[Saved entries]

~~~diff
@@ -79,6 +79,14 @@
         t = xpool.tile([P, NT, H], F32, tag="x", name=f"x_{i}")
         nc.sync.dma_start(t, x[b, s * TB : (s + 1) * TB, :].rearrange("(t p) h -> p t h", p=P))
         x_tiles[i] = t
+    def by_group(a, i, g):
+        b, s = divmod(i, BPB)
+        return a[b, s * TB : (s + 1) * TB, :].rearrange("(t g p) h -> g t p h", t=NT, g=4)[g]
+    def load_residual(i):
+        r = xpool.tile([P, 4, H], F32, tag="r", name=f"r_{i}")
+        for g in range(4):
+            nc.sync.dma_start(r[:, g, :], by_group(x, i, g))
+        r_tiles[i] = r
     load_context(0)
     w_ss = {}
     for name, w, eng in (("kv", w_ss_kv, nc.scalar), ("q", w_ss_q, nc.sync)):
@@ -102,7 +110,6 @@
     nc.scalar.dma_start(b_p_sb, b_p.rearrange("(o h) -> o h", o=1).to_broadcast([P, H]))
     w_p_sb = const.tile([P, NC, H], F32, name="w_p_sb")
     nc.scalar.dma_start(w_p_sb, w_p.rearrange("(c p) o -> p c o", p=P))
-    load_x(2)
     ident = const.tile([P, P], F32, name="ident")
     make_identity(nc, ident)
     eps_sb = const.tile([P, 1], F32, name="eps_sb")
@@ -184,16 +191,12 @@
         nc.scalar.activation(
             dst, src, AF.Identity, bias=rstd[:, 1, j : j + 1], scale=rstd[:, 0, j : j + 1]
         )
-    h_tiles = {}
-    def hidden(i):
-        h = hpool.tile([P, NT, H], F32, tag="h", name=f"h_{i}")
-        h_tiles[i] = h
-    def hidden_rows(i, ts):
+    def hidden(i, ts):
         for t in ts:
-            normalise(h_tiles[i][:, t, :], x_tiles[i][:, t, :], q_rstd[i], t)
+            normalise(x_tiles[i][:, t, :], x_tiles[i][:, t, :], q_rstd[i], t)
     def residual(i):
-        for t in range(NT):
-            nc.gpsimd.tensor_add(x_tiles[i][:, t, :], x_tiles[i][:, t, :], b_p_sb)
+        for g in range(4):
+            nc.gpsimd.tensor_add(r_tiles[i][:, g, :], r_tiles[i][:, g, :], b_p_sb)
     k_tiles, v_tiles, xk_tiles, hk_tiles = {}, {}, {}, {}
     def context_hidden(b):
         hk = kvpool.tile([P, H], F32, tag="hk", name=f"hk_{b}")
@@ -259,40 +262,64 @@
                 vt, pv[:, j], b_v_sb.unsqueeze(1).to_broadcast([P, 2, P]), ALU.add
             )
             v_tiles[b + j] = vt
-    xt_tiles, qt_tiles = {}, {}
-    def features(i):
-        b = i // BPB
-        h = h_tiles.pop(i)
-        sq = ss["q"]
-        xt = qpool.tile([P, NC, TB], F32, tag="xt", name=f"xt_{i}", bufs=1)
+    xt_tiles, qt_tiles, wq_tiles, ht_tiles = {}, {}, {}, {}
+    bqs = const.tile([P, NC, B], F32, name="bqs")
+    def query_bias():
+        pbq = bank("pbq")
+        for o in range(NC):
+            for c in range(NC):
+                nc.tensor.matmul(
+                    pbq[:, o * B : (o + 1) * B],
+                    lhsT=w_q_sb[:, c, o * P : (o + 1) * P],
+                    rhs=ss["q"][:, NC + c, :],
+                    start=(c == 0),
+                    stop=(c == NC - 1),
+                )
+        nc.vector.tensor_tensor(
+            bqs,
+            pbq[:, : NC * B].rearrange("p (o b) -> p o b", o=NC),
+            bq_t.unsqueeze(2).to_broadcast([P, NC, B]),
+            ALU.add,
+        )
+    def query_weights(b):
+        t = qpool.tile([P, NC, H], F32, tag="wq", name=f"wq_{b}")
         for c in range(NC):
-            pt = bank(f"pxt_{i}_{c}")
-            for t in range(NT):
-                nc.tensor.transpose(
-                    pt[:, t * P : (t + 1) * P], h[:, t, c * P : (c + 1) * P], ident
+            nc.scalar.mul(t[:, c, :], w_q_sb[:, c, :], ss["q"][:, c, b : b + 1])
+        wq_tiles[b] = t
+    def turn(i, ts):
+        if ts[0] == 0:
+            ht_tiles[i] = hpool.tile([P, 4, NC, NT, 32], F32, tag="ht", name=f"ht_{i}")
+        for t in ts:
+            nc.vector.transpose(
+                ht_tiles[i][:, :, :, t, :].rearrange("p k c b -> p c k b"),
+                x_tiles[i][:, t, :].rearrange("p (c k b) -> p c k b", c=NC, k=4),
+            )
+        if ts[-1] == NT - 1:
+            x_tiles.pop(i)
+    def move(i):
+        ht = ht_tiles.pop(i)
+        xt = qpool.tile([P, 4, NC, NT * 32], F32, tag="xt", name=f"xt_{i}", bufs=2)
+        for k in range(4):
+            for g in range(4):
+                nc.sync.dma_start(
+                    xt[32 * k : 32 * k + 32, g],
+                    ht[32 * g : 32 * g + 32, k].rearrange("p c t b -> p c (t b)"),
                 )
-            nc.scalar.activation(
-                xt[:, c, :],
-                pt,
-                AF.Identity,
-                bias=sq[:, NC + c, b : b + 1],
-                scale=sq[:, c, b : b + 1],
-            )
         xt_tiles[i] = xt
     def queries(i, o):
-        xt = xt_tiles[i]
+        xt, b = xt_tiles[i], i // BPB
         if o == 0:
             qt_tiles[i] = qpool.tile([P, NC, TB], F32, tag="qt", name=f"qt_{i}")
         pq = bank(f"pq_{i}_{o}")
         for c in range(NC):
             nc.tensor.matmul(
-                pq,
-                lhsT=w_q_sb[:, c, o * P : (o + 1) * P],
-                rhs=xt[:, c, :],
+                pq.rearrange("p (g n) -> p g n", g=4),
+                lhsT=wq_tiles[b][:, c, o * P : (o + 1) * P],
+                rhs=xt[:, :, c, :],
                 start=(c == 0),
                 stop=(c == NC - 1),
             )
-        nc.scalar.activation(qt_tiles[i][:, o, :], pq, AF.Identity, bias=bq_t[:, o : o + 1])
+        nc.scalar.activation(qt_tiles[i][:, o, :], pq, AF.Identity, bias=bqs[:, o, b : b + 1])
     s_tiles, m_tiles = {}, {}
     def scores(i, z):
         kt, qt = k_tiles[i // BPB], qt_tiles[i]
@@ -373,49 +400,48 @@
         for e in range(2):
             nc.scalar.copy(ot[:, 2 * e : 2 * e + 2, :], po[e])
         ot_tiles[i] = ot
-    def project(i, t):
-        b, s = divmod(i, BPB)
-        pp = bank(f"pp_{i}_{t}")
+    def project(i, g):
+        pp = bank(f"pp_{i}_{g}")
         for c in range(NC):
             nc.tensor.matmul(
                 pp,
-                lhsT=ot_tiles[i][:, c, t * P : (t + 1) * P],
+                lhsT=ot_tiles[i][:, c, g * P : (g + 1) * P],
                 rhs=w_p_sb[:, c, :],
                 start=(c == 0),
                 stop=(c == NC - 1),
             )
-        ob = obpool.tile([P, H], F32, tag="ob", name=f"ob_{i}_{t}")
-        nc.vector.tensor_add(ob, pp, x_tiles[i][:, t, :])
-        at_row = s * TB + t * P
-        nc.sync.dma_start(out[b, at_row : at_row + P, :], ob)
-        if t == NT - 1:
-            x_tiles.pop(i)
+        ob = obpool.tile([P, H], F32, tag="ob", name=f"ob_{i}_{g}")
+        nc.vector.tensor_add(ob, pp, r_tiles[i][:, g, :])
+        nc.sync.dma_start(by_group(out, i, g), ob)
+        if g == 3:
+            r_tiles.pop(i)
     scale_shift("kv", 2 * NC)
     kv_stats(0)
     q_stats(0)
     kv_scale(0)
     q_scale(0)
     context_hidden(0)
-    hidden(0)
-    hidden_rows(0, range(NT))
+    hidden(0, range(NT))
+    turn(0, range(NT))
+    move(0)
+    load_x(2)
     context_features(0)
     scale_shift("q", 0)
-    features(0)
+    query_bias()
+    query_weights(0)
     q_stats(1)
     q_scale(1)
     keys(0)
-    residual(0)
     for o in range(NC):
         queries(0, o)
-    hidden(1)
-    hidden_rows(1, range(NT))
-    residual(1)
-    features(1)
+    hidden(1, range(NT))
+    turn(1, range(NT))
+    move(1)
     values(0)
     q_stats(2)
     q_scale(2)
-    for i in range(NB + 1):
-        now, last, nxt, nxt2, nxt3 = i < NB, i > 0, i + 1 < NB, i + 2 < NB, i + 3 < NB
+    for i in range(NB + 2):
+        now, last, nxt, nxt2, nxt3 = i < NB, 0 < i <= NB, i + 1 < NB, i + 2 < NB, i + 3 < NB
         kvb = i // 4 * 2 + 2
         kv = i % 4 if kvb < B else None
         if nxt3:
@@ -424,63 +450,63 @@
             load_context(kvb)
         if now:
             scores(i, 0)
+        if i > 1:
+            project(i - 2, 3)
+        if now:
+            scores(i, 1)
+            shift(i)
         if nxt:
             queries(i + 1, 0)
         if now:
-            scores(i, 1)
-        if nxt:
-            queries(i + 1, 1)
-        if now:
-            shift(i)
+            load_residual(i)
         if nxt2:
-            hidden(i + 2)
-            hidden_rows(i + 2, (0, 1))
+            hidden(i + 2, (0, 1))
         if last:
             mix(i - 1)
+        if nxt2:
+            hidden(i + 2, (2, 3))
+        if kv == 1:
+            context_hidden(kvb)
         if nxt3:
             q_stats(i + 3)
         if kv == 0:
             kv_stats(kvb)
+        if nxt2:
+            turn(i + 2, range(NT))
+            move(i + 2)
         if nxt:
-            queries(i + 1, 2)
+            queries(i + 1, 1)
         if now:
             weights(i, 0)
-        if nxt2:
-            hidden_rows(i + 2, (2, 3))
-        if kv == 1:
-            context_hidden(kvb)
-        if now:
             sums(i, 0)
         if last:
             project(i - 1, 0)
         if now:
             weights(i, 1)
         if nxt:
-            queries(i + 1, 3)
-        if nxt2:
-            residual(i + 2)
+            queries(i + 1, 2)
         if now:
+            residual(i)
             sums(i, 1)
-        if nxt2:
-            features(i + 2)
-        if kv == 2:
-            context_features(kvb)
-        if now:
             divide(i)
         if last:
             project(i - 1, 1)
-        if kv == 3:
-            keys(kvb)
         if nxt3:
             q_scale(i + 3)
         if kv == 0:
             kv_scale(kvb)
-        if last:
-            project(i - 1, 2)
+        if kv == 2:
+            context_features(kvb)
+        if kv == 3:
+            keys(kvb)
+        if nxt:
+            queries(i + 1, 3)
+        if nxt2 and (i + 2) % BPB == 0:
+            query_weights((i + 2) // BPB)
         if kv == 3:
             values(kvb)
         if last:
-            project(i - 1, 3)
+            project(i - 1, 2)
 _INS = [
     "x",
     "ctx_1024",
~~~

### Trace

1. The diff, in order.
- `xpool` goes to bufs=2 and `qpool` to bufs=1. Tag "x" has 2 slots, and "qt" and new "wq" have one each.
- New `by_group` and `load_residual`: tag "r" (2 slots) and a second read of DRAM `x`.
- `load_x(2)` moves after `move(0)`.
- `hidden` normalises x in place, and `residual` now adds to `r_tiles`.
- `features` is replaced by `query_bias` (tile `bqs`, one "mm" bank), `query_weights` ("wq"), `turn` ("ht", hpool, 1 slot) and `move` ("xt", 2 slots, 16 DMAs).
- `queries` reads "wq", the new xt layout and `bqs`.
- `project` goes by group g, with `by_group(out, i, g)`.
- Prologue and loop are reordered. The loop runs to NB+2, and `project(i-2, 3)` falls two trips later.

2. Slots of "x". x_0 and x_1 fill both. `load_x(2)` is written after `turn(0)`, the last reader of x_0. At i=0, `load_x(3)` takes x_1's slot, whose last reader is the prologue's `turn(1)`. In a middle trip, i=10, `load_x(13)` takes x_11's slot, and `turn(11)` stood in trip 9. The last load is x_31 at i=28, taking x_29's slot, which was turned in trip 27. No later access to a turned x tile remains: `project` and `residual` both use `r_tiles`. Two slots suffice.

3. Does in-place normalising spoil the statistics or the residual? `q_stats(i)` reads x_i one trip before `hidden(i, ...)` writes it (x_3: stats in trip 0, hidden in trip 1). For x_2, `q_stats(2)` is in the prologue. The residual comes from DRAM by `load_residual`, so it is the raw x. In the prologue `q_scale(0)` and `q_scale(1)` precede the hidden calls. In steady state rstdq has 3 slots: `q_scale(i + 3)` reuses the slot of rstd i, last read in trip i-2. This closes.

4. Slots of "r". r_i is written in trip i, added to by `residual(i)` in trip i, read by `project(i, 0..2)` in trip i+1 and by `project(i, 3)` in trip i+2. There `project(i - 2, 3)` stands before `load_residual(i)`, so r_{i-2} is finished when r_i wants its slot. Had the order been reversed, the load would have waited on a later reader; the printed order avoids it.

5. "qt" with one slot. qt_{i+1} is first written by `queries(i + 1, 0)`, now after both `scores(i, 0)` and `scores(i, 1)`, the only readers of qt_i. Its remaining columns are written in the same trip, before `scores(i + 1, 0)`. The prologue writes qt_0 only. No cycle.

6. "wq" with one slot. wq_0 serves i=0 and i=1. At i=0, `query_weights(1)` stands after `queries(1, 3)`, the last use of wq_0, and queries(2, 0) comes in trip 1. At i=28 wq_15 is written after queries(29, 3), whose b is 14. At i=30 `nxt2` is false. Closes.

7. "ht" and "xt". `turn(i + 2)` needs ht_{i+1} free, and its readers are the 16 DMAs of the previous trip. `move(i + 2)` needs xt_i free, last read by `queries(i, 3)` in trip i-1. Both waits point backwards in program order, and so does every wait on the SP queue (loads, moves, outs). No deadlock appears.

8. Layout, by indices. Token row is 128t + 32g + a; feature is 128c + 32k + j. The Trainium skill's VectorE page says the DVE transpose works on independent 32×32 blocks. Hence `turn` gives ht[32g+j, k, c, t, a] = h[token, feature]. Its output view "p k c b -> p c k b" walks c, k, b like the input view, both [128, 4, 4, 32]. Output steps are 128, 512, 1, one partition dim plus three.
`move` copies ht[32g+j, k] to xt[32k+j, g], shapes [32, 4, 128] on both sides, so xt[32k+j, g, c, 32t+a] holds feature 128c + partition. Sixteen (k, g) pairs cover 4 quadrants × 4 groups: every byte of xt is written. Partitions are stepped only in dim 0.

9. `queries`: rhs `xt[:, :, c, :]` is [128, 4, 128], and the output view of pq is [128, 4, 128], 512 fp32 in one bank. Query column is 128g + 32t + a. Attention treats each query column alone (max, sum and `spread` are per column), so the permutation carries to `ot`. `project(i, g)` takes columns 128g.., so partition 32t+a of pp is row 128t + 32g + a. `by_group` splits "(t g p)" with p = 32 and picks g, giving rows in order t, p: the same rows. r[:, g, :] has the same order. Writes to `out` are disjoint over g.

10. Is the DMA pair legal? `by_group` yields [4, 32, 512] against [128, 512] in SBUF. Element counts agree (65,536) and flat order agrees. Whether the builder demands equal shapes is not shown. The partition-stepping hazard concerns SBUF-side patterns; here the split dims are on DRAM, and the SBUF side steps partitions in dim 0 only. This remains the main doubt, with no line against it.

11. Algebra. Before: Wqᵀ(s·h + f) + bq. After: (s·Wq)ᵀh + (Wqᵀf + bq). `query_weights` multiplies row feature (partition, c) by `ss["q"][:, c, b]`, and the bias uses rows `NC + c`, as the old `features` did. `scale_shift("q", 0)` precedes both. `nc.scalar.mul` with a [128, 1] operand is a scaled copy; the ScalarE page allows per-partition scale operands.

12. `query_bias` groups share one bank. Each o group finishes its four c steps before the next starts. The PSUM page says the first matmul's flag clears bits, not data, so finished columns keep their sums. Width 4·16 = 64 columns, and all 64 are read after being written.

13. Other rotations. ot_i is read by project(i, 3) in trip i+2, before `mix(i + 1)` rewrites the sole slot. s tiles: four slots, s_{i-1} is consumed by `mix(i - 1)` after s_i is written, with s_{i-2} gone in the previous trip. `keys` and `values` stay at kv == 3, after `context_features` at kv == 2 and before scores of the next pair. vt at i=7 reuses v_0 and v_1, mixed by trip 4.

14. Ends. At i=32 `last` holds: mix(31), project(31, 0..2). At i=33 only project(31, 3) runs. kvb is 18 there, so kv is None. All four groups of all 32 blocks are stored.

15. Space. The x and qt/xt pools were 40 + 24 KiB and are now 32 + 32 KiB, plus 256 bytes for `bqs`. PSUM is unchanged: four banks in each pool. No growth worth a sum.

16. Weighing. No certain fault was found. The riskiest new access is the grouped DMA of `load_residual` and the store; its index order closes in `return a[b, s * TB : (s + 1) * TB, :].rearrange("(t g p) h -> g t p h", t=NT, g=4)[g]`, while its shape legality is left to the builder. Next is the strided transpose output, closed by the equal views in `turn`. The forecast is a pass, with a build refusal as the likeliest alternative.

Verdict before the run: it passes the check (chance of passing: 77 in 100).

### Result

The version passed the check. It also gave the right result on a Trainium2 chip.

[Your task]
What lines in the records contain the word "runs"? Return each one.

[Result]
- Prologue and loop are reordered. The loop runs to NB+2, and `project(i-2, 3)` falls two trips later.
14. Ends. At i=32 `last` holds: mix(31), project(31, 0..2). At i=33 only project(31, 3) runs. kvb is 18 there, so kv is None. All four groups of all 32 blocks are stored.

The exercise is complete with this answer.